If you need to send a string that looks numeric, use --id=123. Bare flags (no value) are treated as booleans set to true:

mu apps_create --name "Timer" --slug timer --html "..." --public

Output

Automatic format

  • Terminal (default) — pretty-printed, lightly coloured JSON
  • Pipe — compact JSON, one object per line, so it plays nicely with jq
mu news                        # pretty JSON
mu news | jq '.feed[0].title'  # compact JSON, pipeable
mu news > feed.json            # compact JSON, file-friendly

Forcing a format

mu --pretty news | less         # force pretty even when piped
mu --raw news                   # force raw even in a terminal
mu --table news_search --query "ai"  # render as a text table

--table renders list-shaped results as aligned columns, skipping long content fields (html, body, content) to keep the layout readable.

Global flags

These can appear before or after the tool name:

Flag Purpose
--url URL Mu instance URL (env: MU_URL, default: https://mu.xyz)
--token TOKEN Session or PAT token (env: MU_TOKEN)
--pretty Force pretty-printed output
--raw Force raw/compact JSON output
--table Render list results as a text table
-v, --verbose Verbose logging

Built-in commands

These aren't MCP tools — they're CLI-local commands:

Command What it does
mu help Fetch the live tool list grouped by app
mu help <tool> Show parameters and an example for a specific tool
mu login Browser-based login (opens /token, pastes the PAT back)
mu logout Clear the stored token
mu config get Show the saved URL and whether a token is set
mu config get <key> Print a single config value (url or token)
mu config set <k> <v> Save a config value
mu config path Print the path to the config file
mu version Show the CLI version

Common recipes

Scripted news digest

mu news | jq -r '.feed[] | "\(.title)\n  \(.description)\n"'

Weather for a postcode

mu places_search "EC1A 1BB"    # get lat/lon
mu weather_forecast --lat 51.52 --lon -0.10

Build an app from a prompt

mu apps_build --prompt "a pomodoro timer with lap counter"
# → returns slug + URL you can open in a browser

Run the agent

mu agent "find me three interesting AI papers from the last week and summarise them"

Search then tail the first result

mu web_search "open source self-hosted email" --raw \
  | jq -r '.results[0].url' \
  | xargs -I {} mu web_fetch --url {}

How it works

The CLI is a standalone package (mu/cli) with no dependencies on the rest of the Mu codebase.
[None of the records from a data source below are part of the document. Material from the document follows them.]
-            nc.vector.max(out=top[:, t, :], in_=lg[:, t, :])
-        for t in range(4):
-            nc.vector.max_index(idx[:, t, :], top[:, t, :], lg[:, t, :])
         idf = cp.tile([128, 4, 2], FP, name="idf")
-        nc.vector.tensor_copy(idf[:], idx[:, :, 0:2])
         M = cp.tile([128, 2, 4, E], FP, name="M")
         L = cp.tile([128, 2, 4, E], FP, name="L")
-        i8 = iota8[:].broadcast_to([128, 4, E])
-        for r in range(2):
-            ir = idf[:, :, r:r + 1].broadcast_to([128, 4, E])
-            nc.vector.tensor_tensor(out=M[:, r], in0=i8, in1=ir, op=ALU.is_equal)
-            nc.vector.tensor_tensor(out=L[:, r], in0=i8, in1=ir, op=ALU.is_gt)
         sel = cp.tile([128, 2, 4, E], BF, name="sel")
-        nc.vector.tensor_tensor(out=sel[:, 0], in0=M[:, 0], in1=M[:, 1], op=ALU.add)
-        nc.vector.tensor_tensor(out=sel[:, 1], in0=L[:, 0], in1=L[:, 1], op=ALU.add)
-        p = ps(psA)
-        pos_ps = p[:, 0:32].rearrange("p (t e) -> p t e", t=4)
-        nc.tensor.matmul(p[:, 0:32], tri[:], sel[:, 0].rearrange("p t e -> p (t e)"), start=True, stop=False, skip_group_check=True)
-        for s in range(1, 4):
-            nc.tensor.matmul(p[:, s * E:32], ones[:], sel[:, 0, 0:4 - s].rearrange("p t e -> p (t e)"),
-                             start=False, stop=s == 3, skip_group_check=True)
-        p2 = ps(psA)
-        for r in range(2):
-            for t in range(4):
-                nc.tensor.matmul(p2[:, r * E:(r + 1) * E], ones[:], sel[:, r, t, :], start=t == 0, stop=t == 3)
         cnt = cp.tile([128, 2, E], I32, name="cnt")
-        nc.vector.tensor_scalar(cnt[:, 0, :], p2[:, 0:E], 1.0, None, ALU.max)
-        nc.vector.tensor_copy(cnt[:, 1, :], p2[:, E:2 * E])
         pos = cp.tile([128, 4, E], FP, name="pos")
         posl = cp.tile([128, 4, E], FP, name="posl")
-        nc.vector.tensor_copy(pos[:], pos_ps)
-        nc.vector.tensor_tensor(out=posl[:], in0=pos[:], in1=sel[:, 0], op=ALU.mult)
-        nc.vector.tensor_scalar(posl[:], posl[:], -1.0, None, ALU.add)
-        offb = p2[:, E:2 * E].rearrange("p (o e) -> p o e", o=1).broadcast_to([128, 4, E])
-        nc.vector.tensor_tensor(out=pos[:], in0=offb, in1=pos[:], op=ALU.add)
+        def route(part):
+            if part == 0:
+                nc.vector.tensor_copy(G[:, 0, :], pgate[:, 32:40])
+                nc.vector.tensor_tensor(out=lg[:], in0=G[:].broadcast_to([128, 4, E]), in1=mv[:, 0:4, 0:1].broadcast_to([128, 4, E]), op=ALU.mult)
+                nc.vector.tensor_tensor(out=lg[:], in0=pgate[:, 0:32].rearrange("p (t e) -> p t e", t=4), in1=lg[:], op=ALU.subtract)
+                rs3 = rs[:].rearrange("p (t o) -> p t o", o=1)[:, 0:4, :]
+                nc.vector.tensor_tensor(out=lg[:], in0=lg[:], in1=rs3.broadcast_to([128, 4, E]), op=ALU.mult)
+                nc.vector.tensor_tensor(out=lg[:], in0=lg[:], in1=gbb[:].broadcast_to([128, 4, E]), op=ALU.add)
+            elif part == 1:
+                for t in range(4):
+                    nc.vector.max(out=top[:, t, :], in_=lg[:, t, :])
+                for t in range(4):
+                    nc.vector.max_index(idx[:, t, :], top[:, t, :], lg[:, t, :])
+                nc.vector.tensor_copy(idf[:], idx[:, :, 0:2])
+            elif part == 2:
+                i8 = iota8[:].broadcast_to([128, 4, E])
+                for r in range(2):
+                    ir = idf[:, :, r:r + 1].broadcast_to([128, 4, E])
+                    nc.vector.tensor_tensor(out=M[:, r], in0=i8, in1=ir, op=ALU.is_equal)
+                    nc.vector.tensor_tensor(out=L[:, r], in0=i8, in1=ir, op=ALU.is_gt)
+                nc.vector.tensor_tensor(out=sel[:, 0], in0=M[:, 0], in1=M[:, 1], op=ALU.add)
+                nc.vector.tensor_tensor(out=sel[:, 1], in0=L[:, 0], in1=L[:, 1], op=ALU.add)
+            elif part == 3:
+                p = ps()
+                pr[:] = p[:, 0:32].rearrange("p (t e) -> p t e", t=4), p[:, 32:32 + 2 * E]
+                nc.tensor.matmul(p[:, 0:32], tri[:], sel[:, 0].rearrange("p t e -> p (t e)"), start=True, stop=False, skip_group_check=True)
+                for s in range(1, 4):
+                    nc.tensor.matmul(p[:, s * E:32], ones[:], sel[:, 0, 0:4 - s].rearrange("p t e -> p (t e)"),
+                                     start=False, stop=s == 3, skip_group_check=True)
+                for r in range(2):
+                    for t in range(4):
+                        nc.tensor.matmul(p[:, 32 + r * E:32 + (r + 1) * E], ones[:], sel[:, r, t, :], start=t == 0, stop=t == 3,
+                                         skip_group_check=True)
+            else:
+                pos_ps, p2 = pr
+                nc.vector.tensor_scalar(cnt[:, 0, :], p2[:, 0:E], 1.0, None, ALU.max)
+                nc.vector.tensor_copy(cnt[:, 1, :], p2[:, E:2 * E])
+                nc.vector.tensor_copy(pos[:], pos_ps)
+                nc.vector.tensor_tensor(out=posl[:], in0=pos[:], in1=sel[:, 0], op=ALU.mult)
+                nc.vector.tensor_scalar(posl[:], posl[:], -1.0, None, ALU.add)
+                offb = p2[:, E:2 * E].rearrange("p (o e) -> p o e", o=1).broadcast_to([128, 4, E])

Every invocation:

  1. Loads ~/.config/mu/config.json, applies environment overrides, then flag overrides.
  2. Parses the positional arguments as a tool name + --flag value pairs.
  3. Builds a JSON arguments map with inferred types.
  4. Sends a tools/call JSON-RPC request to <url>/mcp.
  5. Formats the response and writes it to stdout.

The same path every MCP client uses. No duplicate code, no drift between CLI and MCP tools — when a new tool is added to the server, it's immediately available on the command line.

Server deployment

The CLI doesn't affect the server in any way. The binary still launches the server when you pass --serve:

mu --serve --address :8080

The dispatch logic looks for --serve in the arguments; anything else falls through to the CLI handler, which talks to /mcp over HTTP and returns an exit code. Existing server deployments continue to work unchanged.